In a quiet block in Mansour, a wealthy neighborhood in central Baghdad, where stately, gated homes are lined with pruned hedges, the Kubba family spends most of its time indoors. They have hung onto their lifestyle: three of their children study violin, flute, and ballet in an arts school outside the neighborhood despite encroaching violence.

Last fall, a foul smell led neighbors to the bodies of seven family members in a house several doors down from the Kubbas. They had been robbed. Fehed Kubba, 15, went to buy bread last year and saw a crowd near the bakery that he assumed was watching a backgammon game. When he pushed in to look, he saw a man who had just been shot to death.

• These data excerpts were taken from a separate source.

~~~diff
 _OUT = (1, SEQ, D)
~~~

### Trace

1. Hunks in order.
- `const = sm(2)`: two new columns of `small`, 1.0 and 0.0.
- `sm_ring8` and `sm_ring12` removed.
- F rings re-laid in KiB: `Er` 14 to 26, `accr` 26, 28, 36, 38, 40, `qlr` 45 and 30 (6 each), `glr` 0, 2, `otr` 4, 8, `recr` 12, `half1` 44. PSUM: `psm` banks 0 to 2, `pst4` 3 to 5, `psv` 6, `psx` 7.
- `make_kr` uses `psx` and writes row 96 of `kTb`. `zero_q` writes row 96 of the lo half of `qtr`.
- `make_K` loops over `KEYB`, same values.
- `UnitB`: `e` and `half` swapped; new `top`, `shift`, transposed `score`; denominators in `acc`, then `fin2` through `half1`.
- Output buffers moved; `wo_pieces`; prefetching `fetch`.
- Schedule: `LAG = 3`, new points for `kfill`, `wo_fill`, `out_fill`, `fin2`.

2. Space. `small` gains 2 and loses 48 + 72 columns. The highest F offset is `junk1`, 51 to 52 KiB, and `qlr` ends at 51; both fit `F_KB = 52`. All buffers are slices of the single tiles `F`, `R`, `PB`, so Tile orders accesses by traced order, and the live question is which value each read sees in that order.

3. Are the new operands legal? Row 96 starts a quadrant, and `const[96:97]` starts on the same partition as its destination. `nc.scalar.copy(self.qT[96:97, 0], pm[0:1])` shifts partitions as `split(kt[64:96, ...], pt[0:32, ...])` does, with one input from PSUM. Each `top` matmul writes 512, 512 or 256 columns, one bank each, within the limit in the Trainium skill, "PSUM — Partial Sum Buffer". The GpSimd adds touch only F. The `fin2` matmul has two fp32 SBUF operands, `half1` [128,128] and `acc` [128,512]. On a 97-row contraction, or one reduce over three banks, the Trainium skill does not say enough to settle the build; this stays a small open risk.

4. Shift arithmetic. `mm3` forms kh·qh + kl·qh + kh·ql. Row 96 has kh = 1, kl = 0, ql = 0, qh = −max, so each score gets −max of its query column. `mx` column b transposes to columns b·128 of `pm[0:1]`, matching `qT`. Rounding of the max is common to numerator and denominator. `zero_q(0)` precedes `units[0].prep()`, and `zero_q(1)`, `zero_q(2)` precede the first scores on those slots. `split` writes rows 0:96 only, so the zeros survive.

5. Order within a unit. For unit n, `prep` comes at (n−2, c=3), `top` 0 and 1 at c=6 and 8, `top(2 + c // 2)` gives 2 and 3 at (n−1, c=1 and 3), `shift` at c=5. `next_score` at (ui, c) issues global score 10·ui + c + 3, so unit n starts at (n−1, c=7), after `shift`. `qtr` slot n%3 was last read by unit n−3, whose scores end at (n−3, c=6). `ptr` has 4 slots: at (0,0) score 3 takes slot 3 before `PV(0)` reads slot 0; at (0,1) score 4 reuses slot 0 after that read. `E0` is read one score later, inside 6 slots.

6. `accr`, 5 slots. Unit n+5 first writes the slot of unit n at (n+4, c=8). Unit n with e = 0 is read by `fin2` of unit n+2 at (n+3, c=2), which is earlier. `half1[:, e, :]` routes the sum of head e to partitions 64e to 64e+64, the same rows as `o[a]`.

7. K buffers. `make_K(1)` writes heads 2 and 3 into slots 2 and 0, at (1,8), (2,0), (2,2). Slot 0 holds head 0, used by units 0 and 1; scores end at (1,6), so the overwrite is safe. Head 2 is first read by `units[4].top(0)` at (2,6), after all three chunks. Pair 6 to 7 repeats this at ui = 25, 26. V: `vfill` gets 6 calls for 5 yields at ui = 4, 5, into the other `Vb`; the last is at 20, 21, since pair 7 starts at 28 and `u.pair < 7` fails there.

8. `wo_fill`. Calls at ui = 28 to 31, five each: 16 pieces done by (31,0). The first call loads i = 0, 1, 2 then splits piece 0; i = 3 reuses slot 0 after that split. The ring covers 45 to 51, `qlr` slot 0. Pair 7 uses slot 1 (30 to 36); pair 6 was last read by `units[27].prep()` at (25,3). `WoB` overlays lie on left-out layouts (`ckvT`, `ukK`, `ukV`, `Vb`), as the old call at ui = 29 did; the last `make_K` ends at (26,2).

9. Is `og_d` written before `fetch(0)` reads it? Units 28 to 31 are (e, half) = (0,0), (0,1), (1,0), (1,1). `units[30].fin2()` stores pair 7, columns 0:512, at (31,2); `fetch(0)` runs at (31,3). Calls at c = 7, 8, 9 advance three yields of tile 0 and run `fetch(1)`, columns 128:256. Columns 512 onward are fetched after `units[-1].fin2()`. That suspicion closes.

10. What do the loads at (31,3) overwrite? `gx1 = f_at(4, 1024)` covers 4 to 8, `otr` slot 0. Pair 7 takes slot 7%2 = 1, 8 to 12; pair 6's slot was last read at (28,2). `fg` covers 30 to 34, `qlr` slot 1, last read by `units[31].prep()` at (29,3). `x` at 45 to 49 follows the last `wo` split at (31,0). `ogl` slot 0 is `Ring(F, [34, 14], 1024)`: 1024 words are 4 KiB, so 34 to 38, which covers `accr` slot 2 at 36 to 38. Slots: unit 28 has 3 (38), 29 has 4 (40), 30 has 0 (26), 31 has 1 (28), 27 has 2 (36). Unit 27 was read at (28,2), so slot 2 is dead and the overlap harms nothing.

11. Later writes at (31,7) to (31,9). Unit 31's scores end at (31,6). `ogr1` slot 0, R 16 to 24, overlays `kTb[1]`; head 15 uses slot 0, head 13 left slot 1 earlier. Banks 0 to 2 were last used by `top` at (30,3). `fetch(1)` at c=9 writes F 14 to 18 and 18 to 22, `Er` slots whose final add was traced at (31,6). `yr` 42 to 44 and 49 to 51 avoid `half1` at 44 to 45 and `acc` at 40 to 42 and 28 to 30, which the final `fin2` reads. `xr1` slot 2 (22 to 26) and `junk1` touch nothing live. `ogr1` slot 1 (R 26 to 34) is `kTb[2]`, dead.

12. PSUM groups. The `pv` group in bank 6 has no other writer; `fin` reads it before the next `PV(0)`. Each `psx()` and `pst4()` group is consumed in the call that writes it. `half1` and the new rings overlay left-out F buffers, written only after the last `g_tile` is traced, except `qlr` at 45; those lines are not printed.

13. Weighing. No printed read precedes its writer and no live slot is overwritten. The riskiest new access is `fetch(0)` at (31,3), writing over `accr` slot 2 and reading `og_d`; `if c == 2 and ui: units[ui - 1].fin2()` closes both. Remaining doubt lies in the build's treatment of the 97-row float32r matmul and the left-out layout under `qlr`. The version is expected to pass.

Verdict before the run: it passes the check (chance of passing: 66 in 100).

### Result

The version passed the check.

But it was the increasingly sectarian nature of the violence, deeply painful to Iraqis who are proud of their intermarried heritage, that tipped the scales as Falah Kubba and his wife, Samira, considered leaving with Fehed, Roula, 13, and Heya, 12.

"The past few months convinced us," said Mr. Kubba, a businessman whose wife is Sunni. "Now they are killing by ID's. The killing around Americans was something different, but the ID's, you can't move around on the streets."

"At the beginning we said, 'Let's wait, maybe it will be better tomorrow,' " Mr. Kubba said.

"Now I know it is time to go."


NYT

I wonder what happens to people that can't afford to move to Jordan.